1
votes

I want to get the index of \ from a file

It enters into a state (with >> prompt) from which I have to do Ctrl+z to come out of pig and then have to explicitly go to pig again

The code I use is

grunt> A = LOAD 'data.txt' USING PigStorage(',') AS (username:chararray, address:char array);

grunt> B = FOREACH A GENERATE INDEXOF(username, '\', 0);

>>

But when I try the same thing for other chars, I get the output The code being

grunt> A = LOAD 'data.txt' USING PigStorage(',') AS (username:chararray, address:char array);

grunt> B = FOREACH A GENERATE INDEXOF(username, 'a', 0);

grunt> DUMP B;

Output:

-1
-1
.
.
.

It even works for chars /, <, > and most of the chars I have tried. Just not for \ Please suggest a solution.

Thank you.

3

3 Answers

1
votes

\ is a metacharacter in Java strings. It allows you to specify characters like tab (\t), newline (\n), and more. It also allows you to embed a single quote, so that it doesn't terminate the string. For example, to make a string consisting of a single quote in Pig, you would use '\''. Hence, in your example, you are "escaping" the single quote, and Pig is trying to interpret everything after it as part of your string.

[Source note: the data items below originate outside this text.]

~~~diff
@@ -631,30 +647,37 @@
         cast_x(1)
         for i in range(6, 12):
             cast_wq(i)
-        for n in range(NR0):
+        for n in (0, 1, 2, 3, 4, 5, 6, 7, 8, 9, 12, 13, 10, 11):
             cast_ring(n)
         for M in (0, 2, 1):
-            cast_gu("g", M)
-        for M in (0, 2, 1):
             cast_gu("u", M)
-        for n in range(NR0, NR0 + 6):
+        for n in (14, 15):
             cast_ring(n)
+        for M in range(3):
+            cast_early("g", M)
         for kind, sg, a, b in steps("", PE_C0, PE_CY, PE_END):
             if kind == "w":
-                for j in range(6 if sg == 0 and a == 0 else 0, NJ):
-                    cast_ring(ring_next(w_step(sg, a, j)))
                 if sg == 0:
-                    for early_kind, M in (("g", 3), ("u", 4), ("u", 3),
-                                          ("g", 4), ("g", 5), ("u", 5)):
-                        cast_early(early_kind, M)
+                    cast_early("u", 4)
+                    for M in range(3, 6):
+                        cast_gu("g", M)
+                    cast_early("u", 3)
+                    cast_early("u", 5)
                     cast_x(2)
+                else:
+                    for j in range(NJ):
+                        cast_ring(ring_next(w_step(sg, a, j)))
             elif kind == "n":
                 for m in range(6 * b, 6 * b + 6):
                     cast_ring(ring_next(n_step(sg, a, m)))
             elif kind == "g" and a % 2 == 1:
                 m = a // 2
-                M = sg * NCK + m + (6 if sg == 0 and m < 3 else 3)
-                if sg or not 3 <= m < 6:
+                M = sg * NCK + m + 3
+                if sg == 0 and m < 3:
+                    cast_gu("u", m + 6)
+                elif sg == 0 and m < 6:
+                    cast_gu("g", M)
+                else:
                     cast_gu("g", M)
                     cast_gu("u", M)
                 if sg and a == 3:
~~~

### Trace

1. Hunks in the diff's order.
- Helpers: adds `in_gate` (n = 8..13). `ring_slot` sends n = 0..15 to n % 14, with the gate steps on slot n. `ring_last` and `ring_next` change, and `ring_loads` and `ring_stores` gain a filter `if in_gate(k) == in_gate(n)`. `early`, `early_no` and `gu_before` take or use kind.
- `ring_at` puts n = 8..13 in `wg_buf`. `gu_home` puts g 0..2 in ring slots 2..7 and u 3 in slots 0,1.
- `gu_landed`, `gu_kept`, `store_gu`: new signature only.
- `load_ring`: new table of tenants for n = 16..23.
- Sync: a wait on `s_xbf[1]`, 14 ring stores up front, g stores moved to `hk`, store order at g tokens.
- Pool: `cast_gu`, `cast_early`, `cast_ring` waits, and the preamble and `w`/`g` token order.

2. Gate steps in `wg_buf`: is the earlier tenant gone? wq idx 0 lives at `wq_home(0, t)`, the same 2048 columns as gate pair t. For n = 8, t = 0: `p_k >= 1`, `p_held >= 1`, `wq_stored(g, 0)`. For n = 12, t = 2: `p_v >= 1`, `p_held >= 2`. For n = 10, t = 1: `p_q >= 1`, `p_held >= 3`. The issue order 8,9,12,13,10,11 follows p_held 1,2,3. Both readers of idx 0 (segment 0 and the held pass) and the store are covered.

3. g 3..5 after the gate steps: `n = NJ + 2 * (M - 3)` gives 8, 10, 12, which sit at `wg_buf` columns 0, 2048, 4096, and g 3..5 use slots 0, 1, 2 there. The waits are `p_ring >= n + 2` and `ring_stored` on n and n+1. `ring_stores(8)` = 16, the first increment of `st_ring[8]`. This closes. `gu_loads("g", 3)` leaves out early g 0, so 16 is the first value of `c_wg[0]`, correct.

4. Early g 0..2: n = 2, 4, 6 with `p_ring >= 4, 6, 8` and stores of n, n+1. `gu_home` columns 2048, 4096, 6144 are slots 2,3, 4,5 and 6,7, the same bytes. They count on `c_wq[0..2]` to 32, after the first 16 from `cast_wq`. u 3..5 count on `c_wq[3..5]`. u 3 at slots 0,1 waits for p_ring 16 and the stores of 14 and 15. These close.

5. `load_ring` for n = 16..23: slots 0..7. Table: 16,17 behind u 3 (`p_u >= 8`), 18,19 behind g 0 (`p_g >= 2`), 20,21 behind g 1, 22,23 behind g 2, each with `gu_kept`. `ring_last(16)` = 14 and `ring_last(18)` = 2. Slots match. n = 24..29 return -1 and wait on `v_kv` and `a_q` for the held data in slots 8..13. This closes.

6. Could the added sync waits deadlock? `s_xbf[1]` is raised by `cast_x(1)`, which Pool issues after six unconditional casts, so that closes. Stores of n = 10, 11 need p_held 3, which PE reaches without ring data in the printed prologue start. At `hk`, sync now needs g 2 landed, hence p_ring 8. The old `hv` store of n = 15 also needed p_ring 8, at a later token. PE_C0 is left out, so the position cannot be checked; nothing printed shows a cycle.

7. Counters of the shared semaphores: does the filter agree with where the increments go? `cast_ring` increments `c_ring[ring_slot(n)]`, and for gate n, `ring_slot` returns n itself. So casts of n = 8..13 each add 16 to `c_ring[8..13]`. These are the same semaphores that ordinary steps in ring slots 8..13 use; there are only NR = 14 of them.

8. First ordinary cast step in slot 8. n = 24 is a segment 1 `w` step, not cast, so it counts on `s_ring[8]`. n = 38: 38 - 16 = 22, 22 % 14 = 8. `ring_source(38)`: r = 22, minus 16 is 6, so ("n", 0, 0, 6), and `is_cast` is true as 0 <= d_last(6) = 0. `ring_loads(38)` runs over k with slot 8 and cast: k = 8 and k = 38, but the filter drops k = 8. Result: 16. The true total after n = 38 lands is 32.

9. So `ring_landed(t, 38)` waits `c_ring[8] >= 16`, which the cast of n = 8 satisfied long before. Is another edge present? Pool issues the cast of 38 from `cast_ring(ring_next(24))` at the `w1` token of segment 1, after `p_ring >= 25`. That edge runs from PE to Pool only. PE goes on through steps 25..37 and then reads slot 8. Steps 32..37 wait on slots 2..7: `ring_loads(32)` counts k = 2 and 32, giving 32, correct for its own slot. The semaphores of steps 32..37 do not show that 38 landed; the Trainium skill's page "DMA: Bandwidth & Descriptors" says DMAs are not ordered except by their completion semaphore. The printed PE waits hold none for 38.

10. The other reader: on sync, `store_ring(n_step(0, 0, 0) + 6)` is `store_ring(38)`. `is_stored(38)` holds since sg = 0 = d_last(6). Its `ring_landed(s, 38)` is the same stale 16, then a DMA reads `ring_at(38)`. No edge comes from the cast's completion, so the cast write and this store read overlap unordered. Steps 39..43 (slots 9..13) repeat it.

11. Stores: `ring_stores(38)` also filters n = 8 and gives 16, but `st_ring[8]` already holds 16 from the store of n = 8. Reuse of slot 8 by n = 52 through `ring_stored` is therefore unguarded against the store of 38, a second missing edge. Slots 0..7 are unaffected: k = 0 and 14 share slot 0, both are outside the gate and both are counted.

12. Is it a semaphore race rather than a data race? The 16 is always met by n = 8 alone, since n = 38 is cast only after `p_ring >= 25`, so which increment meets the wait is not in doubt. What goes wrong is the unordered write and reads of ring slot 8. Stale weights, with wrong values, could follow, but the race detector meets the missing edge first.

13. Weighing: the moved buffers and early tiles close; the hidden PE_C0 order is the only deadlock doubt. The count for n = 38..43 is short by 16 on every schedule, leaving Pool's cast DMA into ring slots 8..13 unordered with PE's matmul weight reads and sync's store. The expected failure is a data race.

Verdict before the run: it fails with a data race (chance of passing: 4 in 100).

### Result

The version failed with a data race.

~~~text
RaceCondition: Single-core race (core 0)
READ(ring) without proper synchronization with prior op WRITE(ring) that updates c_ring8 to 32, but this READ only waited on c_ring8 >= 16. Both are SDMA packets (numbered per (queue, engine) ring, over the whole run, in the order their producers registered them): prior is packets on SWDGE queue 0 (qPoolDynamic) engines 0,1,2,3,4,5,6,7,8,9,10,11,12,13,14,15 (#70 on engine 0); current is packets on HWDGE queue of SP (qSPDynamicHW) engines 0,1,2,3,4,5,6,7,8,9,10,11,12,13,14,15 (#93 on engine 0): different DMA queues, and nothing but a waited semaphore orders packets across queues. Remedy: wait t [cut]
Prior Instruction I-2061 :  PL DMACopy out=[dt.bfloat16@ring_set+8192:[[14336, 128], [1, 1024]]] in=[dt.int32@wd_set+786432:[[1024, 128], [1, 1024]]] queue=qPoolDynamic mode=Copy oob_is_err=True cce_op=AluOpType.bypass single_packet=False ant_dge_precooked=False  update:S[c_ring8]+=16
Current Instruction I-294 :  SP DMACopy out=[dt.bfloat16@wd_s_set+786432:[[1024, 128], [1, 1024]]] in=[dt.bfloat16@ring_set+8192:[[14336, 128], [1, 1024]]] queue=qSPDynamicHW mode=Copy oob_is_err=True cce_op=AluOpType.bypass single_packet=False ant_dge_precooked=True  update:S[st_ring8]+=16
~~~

Now, because you might want to have a backslash in a string, you can also escape it. Try using '\\' and you should get the output you are looking for.

1
votes

I tried using '\' too, used the unicode character for \ None of them worked.

I suggest using the function REGEX

0
votes

In Pig 0.13.0 Even if we try '\\' it goes into listening mode e.g.

grunt> A = LOAD 'data.txt' USING PigStorage(',') AS (username:chararray, address:char array);

grunt>-- This will go into listening mode

grunt> B = FOREACH A GENERATE INDEXOF(username, '\\', 0);

>>

So tried using unicode character '\u005C' instead of '\' symbol for getting index

grunt> B = FOREACH A GENERATE INDEXOF(username, '\\u005C', 0); This is also not working.

So tried another alternative from bit of hack.

grunt> B = FOREACH A GENERATE INDEXOF(username, TRIM('\\ '), 0);

This is working and the previous issue of going into listening mode as '\\' is escaping the ' which makes it to go into listening mode thus using space and trim it got resolved.